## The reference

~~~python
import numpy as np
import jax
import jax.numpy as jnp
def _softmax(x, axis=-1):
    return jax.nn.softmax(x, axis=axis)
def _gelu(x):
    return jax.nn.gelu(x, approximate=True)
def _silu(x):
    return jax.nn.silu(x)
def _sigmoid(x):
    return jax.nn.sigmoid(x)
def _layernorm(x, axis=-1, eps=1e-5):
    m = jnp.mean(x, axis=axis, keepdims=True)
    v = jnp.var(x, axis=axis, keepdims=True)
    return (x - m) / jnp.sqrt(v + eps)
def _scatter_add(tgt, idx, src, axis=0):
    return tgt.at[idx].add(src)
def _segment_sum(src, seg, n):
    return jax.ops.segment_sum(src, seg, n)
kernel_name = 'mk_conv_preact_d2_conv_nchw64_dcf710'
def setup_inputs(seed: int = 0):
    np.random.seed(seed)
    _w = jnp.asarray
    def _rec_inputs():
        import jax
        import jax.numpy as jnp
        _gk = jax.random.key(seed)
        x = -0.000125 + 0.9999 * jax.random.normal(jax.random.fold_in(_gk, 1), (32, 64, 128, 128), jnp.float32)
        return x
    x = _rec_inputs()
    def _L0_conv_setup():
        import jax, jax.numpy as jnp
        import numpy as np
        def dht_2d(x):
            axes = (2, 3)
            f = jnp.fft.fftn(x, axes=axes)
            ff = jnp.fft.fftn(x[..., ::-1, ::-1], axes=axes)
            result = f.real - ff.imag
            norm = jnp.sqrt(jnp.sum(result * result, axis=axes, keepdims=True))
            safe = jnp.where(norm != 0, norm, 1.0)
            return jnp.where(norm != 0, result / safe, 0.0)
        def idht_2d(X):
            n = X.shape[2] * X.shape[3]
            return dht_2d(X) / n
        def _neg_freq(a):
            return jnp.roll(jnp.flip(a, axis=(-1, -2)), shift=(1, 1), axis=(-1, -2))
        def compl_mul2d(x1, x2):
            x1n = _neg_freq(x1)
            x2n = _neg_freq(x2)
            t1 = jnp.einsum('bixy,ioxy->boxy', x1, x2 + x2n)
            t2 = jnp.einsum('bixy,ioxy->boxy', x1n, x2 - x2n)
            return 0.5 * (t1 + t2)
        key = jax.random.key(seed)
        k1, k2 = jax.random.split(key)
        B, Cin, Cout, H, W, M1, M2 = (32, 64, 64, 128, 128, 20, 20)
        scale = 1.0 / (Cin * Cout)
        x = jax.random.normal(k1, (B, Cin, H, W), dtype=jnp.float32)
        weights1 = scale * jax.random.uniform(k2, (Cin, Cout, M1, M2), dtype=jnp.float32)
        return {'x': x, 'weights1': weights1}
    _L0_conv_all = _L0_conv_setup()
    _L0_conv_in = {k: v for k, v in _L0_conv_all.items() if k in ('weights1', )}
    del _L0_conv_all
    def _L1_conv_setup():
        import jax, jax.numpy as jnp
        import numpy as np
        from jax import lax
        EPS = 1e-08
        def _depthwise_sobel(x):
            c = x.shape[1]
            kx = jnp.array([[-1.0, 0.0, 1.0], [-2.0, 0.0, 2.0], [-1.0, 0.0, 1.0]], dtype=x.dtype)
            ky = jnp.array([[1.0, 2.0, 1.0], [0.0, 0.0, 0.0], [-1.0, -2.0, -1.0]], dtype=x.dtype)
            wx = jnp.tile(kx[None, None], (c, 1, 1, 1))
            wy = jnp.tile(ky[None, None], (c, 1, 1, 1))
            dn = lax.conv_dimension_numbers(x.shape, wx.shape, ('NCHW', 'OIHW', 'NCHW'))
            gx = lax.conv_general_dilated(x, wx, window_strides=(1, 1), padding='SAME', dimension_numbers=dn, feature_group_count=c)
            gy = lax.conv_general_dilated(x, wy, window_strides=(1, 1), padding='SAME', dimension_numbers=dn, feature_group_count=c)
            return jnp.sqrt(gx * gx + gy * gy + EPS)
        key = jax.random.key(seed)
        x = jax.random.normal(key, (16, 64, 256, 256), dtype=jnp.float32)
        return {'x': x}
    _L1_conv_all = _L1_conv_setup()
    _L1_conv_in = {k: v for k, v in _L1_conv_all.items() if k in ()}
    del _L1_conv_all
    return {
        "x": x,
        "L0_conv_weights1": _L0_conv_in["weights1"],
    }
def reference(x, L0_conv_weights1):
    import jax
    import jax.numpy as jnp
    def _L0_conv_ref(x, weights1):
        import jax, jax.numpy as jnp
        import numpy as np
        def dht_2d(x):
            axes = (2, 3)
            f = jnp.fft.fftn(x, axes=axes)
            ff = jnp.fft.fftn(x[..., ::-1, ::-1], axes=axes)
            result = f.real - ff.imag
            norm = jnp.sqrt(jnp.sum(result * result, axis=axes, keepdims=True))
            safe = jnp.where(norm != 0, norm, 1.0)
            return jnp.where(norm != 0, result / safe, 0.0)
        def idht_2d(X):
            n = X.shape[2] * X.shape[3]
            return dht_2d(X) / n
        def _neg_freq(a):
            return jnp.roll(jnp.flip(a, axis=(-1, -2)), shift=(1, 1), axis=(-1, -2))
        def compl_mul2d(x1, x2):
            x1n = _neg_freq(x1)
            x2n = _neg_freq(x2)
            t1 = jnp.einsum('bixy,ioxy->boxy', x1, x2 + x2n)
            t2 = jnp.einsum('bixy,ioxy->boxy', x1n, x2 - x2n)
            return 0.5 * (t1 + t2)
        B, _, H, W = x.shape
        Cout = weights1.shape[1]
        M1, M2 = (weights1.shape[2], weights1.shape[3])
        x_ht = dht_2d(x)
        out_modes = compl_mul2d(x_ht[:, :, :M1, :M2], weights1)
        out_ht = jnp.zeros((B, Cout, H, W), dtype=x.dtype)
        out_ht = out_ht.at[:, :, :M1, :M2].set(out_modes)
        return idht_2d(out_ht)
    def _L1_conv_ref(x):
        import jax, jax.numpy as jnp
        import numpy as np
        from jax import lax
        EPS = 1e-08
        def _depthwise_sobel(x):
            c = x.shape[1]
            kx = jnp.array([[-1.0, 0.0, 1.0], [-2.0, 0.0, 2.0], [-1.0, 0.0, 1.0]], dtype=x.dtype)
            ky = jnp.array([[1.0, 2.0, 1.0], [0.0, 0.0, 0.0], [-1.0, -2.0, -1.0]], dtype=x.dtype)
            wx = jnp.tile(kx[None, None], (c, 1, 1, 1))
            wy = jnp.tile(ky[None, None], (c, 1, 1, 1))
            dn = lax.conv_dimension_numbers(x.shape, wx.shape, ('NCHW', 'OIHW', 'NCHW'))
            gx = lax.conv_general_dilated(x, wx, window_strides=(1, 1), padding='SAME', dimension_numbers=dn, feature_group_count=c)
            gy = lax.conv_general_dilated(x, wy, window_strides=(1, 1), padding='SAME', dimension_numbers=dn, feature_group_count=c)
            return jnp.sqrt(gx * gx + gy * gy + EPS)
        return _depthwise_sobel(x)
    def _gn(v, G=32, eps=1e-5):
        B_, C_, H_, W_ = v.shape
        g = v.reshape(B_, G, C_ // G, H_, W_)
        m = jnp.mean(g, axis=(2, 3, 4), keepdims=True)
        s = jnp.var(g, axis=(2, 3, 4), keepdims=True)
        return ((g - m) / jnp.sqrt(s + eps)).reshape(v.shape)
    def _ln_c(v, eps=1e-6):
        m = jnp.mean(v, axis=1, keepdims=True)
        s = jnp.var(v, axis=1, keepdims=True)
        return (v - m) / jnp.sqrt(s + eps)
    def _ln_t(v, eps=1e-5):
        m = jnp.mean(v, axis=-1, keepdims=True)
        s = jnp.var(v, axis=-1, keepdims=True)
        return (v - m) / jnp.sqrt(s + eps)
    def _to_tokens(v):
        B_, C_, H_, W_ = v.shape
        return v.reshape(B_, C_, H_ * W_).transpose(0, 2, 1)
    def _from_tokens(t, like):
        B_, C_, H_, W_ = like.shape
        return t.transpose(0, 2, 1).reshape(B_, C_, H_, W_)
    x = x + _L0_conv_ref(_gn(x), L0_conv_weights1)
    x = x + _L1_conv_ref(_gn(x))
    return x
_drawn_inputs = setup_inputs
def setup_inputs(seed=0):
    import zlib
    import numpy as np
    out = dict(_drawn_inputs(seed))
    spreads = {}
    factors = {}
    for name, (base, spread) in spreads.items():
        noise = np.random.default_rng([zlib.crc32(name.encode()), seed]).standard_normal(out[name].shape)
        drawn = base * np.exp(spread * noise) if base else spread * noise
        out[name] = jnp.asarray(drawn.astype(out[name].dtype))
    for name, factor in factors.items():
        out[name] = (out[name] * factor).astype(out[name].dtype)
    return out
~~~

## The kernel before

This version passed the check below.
_ _ _ _ _ _ _
* [YOUR ASSIGNMENT] Scan the lines above for the word "zlib" and copy every one where it occurs.

* [SOLUTION TO THE EXERCISE]
    import zlib
        noise = np.random.default_rng([zlib.crc32(name.encode()), seed]).standard_normal(out[name].shape)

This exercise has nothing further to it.